Start of Stored data
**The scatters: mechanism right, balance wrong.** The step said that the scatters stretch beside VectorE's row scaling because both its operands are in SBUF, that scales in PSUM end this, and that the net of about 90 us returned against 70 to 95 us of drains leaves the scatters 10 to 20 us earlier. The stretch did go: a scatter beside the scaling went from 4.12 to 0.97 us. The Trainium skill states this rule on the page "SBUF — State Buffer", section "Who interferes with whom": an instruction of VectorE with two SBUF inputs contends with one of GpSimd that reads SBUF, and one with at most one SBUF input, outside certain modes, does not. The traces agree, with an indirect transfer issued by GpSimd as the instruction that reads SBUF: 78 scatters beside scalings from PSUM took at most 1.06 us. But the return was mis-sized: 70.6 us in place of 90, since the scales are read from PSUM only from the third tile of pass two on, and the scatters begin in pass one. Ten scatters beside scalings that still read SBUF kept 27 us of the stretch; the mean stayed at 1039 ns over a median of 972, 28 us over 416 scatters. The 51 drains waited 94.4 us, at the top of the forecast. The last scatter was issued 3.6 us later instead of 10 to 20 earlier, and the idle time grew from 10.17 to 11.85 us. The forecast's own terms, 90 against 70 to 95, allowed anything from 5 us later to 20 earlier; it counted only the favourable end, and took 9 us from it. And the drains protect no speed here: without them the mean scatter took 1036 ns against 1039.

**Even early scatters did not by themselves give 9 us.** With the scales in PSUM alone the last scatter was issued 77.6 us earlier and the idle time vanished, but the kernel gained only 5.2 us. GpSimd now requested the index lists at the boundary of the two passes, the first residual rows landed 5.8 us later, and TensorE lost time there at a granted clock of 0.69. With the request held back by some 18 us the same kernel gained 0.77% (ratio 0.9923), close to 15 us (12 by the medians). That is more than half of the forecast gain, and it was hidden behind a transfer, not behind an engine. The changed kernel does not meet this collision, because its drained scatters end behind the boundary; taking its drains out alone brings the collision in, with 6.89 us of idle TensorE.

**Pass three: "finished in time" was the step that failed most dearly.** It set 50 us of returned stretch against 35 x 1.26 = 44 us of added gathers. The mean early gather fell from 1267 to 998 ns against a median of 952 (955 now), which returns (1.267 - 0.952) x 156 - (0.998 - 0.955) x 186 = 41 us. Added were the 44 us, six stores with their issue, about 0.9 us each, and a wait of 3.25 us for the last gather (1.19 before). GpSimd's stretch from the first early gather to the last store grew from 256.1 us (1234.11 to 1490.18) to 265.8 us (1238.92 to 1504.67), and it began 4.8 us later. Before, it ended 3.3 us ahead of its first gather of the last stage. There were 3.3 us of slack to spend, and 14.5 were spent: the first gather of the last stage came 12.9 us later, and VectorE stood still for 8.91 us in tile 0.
End of Stored data
* _What the exercise asks_: Read the listing. Copy each line that has the word "early" in it.

* _Answer to this problem_:
**Even early scatters did not by themselves give 9 us.** With the scales in PSUM alone the last scatter was issued 77.6 us earlier and the idle time vanished, but the kernel gained only 5.2 us. GpSimd now requested the index lists at the boundary of the two passes, the first residual rows landed 5.8 us later, and TensorE lost time there at a granted clock of 0.69. With the request held back by some 18 us the same kernel gained 0.77% (ratio 0.9923), close to 15 us (12 by the medians). That is more than half of the forecast gain, and it was hidden behind a transfer, not behind an engine. The changed kernel does not meet this collision, because its drained scatters end behind the boundary; taking its drains out alone brings the collision in, with 6.89 us of idle TensorE.
**Pass three: "finished in time" was the step that failed most dearly.** It set 50 us of returned stretch against 35 x 1.26 = 44 us of added gathers. The mean early gather fell from 1267 to 998 ns against a median of 952 (955 now), which returns (1.267 - 0.952) x 156 - (0.998 - 0.955) x 186 = 41 us. Added were the 44 us, six stores with their issue, about 0.9 us each, and a wait of 3.25 us for the last gather (1.19 before). GpSimd's stretch from the first early gather to the last store grew from 256.1 us (1234.11 to 1490.18) to 265.8 us (1238.92 to 1504.67), and it began 4.8 us later. Before, it ended 3.3 us ahead of its first gather of the last stage. There were 3.3 us of slack to spend, and 14.5 were spent: the first gather of the last stage came 12.9 us later, and VectorE stood still for 8.91 us in tile 0.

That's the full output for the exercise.